- EXERCISE DESCRIPTION
From the line below that contains "- 4 us of spreads" to the line that contains "and too large.**", repeat every line exactly, both ends included, and nothing else.

START DATA SECTION

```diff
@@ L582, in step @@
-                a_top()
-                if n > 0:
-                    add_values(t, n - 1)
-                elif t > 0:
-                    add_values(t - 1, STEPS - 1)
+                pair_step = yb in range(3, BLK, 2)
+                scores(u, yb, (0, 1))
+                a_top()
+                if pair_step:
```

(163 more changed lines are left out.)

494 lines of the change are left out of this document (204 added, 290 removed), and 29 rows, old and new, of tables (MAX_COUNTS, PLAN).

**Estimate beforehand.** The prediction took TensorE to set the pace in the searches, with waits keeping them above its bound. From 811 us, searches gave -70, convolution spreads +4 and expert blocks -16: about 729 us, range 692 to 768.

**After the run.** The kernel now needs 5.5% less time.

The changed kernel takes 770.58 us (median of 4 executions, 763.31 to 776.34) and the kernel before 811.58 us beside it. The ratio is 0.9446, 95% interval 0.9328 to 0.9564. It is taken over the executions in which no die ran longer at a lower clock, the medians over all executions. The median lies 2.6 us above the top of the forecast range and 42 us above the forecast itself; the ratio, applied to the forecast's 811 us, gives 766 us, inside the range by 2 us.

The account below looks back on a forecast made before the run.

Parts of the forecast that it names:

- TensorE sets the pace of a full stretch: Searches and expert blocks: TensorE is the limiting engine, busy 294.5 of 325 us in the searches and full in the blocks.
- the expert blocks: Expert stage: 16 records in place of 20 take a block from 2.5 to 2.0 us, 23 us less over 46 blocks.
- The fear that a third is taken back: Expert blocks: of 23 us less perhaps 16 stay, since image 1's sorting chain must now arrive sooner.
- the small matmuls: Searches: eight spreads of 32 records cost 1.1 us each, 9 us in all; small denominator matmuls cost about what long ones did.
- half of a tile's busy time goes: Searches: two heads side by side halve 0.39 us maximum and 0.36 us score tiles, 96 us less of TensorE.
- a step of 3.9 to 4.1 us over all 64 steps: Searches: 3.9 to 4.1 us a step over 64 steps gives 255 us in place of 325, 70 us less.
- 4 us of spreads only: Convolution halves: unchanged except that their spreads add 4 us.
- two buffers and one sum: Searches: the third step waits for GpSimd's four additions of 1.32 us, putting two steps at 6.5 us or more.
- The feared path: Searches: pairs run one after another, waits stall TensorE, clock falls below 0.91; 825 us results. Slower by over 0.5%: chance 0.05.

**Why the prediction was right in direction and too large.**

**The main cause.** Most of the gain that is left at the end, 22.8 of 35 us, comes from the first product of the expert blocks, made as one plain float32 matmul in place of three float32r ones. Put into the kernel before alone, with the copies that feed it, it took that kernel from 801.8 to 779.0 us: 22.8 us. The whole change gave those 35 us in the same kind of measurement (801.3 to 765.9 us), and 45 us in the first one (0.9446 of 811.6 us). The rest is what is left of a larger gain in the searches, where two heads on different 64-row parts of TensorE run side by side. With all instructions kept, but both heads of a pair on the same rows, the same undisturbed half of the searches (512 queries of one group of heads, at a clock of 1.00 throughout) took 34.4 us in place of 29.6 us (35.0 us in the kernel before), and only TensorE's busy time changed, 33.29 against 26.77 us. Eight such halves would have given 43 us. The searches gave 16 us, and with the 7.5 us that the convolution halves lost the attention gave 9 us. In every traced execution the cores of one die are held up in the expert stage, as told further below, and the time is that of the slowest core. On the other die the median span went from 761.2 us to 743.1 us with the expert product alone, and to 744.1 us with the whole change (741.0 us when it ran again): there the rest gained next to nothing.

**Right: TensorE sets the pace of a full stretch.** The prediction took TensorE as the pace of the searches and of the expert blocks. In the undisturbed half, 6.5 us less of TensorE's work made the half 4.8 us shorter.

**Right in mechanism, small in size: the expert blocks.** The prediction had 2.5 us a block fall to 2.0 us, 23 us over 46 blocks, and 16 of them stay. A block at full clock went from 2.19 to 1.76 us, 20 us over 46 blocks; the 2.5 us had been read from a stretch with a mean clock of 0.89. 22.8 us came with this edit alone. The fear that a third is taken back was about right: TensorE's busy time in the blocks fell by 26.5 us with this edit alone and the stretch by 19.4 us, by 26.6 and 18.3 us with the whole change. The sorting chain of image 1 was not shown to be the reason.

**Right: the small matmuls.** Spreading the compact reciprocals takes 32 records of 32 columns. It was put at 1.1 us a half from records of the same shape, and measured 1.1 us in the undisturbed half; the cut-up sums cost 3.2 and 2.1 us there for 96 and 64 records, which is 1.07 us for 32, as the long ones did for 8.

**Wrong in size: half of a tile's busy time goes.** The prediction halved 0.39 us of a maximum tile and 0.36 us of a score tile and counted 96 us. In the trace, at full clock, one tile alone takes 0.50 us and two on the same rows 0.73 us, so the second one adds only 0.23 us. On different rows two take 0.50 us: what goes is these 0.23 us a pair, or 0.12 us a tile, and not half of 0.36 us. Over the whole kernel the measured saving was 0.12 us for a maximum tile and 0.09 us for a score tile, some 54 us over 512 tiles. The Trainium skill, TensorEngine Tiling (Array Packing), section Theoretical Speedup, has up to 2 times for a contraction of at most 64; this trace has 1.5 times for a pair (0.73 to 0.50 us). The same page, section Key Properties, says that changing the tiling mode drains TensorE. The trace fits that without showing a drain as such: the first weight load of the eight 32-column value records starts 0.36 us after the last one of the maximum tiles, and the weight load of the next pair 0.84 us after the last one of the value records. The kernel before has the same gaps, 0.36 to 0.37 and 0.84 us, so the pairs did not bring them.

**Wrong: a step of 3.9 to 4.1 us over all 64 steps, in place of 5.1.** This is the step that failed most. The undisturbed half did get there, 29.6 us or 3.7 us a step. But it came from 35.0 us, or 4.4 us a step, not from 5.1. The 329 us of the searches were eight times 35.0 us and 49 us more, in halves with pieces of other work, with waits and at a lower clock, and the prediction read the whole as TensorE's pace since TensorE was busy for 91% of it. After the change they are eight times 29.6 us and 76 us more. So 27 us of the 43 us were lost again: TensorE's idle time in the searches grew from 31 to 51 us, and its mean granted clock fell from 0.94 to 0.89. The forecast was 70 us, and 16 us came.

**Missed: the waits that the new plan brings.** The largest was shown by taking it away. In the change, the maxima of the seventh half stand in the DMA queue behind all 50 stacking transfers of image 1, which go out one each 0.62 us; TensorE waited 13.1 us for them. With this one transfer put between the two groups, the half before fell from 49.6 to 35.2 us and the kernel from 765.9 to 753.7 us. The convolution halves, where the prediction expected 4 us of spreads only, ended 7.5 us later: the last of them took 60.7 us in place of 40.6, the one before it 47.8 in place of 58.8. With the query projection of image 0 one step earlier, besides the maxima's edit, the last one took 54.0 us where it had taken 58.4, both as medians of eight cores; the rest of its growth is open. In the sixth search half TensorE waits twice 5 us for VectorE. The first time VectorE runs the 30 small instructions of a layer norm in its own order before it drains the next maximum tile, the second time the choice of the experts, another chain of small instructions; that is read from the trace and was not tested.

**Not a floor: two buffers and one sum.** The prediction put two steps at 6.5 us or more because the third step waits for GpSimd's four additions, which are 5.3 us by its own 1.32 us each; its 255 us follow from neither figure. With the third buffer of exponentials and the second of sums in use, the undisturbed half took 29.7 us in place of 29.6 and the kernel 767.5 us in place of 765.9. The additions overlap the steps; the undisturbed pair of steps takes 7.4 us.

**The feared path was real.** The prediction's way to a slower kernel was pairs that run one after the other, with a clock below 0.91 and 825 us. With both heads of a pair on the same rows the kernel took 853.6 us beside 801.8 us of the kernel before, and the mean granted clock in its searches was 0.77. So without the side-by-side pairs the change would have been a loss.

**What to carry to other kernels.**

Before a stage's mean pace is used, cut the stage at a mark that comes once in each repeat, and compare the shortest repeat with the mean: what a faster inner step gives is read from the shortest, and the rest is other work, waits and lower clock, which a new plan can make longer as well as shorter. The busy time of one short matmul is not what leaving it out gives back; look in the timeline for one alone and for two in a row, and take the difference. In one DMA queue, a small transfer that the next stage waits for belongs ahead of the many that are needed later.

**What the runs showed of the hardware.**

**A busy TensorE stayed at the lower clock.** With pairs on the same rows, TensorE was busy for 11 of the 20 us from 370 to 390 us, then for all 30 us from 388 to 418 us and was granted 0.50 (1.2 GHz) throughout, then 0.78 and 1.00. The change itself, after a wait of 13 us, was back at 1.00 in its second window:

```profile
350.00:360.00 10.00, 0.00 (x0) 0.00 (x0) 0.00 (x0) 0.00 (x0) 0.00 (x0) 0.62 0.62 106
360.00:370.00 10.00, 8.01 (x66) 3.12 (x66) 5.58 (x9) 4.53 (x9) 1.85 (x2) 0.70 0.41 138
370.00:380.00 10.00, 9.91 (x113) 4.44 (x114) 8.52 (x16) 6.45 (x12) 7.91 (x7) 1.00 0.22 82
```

END DATA SECTION
START DATA SECTION

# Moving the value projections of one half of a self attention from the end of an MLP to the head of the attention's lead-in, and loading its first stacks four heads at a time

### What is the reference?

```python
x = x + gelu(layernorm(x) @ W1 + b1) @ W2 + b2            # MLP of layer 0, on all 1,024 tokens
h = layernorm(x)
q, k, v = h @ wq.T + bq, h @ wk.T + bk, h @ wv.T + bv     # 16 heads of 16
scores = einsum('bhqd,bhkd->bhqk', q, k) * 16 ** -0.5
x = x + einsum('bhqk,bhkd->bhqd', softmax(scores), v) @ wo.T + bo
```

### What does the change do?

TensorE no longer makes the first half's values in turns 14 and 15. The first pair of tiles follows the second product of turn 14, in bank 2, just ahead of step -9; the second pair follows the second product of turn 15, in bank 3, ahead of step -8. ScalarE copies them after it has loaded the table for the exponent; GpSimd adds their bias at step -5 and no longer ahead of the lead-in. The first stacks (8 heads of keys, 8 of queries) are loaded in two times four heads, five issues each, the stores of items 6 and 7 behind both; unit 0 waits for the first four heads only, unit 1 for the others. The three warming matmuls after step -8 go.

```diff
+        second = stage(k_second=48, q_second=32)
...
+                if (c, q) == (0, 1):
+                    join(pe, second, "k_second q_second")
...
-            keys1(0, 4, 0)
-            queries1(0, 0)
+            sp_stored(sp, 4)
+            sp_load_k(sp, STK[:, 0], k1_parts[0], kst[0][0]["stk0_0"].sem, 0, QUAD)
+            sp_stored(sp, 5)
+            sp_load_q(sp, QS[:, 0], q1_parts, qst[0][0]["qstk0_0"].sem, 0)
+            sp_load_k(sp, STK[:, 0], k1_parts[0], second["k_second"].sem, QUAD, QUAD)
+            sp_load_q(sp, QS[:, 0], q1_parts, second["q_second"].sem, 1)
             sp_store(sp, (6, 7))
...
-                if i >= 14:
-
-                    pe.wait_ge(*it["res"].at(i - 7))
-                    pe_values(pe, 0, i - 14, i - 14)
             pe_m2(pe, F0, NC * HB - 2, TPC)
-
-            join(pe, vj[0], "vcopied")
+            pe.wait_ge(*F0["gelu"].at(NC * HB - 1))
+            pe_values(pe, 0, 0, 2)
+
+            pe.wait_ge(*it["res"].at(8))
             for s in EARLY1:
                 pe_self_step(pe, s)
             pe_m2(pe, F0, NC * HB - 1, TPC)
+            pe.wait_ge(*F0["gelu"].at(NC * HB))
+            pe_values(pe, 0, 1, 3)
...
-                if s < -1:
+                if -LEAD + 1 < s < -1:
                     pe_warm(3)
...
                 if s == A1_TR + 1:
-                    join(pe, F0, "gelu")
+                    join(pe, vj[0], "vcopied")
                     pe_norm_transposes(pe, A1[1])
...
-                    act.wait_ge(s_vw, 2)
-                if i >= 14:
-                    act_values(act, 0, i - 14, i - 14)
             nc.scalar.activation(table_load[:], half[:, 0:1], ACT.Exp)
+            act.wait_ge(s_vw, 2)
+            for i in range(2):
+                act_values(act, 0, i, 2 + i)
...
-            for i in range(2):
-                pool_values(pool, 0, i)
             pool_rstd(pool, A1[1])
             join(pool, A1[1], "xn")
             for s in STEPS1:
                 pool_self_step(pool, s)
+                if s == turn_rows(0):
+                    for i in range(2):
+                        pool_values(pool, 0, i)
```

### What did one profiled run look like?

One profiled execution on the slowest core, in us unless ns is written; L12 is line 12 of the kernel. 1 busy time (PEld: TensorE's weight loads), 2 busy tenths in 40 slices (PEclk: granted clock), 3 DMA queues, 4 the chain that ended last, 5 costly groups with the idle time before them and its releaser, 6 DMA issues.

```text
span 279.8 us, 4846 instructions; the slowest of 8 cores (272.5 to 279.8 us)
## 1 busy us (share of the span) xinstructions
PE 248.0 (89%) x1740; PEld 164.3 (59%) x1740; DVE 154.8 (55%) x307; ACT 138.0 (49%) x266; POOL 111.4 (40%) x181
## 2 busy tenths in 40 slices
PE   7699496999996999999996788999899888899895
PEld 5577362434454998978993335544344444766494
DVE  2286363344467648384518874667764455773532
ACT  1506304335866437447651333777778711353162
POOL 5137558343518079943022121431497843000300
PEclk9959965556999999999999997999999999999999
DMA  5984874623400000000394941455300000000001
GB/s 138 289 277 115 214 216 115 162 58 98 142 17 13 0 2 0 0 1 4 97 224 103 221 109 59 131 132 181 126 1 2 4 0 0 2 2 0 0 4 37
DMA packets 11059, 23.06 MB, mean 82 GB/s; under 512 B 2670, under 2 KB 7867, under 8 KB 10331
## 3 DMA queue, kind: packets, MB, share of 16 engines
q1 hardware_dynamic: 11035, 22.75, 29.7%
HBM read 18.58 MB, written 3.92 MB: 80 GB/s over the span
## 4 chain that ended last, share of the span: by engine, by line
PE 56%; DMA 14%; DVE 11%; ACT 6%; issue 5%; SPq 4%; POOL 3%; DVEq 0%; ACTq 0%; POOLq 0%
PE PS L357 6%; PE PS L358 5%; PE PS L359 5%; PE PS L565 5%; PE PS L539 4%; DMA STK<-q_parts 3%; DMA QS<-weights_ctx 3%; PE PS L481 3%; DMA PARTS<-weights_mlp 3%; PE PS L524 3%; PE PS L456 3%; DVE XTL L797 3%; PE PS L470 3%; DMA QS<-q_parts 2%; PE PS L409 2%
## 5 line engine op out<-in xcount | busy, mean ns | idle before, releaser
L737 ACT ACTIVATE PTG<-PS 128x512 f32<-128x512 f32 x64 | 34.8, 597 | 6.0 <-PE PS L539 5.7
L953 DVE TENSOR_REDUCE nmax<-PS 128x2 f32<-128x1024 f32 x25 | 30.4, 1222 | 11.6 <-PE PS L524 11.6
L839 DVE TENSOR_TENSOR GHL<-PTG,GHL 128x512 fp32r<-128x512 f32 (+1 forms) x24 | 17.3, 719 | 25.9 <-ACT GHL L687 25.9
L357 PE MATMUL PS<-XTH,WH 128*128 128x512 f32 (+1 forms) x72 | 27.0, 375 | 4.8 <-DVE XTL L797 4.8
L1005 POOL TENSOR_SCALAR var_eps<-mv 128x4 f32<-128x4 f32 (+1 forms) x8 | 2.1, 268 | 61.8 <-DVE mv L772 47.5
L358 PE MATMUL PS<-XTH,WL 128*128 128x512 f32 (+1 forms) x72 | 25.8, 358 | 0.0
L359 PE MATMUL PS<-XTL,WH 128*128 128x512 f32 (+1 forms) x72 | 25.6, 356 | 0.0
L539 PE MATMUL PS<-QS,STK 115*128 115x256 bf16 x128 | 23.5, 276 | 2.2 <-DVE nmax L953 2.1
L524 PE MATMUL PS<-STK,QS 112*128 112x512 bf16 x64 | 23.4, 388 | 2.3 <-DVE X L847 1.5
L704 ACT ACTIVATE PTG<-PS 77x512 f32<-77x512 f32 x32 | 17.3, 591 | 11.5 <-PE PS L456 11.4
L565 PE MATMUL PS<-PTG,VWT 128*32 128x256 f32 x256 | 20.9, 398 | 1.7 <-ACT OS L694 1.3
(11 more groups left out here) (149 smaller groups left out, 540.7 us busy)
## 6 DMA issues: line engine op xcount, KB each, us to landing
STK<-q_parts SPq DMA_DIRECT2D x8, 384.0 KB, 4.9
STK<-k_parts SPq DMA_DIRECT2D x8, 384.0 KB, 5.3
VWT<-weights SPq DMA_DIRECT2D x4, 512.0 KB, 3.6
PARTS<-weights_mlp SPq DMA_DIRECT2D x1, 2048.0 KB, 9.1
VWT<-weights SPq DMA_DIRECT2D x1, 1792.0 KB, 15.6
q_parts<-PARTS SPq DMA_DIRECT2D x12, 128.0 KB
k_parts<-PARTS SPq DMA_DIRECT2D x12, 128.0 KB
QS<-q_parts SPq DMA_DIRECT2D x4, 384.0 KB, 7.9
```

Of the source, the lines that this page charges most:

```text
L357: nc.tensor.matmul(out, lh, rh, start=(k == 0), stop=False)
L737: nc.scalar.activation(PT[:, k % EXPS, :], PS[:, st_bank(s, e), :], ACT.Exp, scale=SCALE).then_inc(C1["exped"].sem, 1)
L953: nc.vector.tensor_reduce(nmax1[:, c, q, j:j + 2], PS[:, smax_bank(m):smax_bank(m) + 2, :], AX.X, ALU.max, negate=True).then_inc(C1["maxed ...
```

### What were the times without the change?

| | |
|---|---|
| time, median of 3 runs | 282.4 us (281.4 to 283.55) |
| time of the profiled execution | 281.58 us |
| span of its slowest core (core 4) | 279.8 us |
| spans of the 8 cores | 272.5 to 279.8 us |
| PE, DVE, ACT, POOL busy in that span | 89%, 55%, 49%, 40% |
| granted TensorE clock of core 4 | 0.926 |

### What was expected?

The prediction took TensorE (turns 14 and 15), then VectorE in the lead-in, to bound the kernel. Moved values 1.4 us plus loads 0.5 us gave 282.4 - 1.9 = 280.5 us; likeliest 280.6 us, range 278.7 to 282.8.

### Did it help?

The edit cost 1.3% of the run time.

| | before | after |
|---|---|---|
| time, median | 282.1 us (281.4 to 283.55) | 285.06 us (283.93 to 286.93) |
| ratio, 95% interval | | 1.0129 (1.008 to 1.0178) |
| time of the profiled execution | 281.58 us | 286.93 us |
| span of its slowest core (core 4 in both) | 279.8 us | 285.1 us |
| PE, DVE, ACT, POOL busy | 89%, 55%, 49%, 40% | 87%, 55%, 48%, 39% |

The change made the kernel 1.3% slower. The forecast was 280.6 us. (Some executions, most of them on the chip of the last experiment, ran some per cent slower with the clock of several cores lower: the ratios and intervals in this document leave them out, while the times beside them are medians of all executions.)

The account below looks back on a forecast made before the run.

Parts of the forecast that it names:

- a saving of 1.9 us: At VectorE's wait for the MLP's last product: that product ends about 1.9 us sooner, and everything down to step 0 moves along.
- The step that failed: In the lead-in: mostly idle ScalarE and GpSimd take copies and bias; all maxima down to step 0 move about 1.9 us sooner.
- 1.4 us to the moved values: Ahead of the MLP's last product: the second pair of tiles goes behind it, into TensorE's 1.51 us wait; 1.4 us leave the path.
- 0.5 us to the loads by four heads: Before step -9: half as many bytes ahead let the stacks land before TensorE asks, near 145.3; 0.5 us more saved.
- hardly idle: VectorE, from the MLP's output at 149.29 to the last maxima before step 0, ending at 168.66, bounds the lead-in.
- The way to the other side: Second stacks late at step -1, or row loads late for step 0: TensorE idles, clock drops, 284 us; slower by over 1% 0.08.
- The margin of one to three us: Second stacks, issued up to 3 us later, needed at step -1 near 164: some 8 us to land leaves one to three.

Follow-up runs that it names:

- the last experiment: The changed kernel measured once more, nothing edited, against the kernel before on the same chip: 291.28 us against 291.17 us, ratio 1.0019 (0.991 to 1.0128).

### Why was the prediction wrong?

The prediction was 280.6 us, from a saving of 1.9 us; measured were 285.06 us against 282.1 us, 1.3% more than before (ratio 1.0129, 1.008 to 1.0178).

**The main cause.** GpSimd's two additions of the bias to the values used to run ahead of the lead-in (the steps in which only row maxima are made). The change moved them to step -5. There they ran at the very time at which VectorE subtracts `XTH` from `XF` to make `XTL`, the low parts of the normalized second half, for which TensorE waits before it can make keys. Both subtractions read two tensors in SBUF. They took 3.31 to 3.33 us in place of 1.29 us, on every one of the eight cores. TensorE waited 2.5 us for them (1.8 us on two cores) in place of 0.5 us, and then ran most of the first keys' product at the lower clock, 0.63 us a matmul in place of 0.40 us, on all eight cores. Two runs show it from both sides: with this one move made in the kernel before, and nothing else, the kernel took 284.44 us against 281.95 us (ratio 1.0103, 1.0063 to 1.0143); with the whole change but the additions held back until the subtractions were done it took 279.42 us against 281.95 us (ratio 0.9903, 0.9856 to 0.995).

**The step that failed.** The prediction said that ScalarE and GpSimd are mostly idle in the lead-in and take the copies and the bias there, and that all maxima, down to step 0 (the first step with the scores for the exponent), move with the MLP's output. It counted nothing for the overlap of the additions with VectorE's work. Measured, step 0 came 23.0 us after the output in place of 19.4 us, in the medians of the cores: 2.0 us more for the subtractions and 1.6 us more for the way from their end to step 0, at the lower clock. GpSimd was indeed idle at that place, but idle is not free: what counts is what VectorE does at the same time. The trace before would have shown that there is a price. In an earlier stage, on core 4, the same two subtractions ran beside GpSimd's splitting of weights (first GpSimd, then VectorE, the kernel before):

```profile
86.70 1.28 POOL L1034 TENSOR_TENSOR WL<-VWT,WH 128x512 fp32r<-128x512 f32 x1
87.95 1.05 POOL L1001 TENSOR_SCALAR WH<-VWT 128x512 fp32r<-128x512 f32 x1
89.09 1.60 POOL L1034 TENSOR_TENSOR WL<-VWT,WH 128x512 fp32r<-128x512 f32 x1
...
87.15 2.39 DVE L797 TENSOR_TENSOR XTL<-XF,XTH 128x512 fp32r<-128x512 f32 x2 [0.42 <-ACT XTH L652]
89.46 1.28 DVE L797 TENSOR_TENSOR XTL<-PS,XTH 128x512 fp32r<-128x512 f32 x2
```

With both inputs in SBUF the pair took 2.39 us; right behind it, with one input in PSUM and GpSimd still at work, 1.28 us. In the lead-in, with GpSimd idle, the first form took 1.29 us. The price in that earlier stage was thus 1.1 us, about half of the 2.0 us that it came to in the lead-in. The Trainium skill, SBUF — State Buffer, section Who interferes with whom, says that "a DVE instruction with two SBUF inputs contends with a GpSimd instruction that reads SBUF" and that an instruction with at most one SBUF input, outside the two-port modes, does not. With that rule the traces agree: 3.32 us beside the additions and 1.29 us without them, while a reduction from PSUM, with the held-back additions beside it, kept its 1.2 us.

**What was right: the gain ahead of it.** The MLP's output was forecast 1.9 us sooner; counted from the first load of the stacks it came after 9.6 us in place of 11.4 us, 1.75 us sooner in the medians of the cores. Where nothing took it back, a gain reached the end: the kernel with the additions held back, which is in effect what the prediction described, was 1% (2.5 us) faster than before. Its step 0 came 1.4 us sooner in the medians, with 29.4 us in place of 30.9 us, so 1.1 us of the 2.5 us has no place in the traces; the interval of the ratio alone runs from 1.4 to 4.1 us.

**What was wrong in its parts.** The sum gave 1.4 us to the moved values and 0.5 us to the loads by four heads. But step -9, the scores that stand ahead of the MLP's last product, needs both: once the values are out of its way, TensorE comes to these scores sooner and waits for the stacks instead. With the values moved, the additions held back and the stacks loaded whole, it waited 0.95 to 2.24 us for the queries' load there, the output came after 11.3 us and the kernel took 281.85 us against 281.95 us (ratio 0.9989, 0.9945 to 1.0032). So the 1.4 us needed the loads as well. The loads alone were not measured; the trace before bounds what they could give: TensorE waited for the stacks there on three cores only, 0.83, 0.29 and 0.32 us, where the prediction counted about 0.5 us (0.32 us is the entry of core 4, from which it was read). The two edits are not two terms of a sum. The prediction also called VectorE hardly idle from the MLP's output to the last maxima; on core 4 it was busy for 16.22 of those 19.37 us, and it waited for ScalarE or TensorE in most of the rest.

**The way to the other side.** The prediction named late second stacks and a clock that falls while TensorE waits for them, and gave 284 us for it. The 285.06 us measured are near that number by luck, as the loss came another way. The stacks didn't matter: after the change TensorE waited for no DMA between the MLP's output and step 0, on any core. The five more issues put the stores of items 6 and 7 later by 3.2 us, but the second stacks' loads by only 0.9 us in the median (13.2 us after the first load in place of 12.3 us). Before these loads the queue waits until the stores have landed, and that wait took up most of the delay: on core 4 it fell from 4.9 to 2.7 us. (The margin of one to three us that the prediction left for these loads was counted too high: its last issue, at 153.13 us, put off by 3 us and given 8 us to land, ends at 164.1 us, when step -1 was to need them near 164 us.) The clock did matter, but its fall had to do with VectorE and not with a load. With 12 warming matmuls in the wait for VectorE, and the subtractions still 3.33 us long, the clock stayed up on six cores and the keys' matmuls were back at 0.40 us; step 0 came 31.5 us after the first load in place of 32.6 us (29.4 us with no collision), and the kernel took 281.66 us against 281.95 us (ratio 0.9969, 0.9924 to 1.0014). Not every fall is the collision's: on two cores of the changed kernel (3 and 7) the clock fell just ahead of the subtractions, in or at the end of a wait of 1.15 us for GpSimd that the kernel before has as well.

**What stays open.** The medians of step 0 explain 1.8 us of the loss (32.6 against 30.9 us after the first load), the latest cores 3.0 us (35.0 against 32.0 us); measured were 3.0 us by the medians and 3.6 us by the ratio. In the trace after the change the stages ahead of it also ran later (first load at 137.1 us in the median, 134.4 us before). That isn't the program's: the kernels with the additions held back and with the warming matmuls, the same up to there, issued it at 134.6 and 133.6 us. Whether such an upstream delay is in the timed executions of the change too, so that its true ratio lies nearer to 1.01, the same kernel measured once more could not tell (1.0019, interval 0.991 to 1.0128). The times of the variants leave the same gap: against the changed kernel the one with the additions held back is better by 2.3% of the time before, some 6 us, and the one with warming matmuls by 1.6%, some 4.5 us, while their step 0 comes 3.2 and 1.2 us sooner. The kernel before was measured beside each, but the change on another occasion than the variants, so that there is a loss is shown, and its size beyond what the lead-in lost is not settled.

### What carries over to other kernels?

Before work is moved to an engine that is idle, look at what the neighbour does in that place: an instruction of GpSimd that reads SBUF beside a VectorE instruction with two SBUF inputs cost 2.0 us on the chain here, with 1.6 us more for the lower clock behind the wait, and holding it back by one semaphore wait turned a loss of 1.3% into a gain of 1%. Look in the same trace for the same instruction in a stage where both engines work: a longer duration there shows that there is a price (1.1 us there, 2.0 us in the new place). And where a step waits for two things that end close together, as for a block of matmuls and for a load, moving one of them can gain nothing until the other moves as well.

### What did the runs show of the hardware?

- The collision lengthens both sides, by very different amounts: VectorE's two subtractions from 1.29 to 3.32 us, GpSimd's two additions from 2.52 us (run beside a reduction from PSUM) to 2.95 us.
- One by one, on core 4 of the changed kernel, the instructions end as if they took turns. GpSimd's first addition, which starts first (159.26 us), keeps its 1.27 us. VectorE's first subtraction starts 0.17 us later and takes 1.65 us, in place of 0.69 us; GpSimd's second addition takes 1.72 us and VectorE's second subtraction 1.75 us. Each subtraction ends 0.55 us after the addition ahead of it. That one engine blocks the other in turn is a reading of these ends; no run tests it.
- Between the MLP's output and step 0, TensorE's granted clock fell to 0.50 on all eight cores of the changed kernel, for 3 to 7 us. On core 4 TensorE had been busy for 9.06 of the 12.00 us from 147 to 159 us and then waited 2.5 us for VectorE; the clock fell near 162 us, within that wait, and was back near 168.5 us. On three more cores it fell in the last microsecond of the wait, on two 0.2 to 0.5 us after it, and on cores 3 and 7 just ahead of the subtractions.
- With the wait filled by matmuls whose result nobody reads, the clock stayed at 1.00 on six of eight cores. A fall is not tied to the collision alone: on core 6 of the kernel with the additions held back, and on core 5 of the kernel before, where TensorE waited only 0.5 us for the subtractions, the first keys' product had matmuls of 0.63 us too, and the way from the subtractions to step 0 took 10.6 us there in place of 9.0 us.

END DATA SECTION

- TASK ANSWER
- 4 us of spreads only: Convolution halves: unchanged except that their spreads add 4 us.
- two buffers and one sum: Searches: the third step waits for GpSimd's four additions of 1.32 us, putting two steps at 6.5 us or more.
- The feared path: Searches: pairs run one after another, waits stall TensorE, clock falls below 0.91; 825 us results. Slower by over 0.5%: chance 0.05.

**Why the prediction was right in direction and too large.**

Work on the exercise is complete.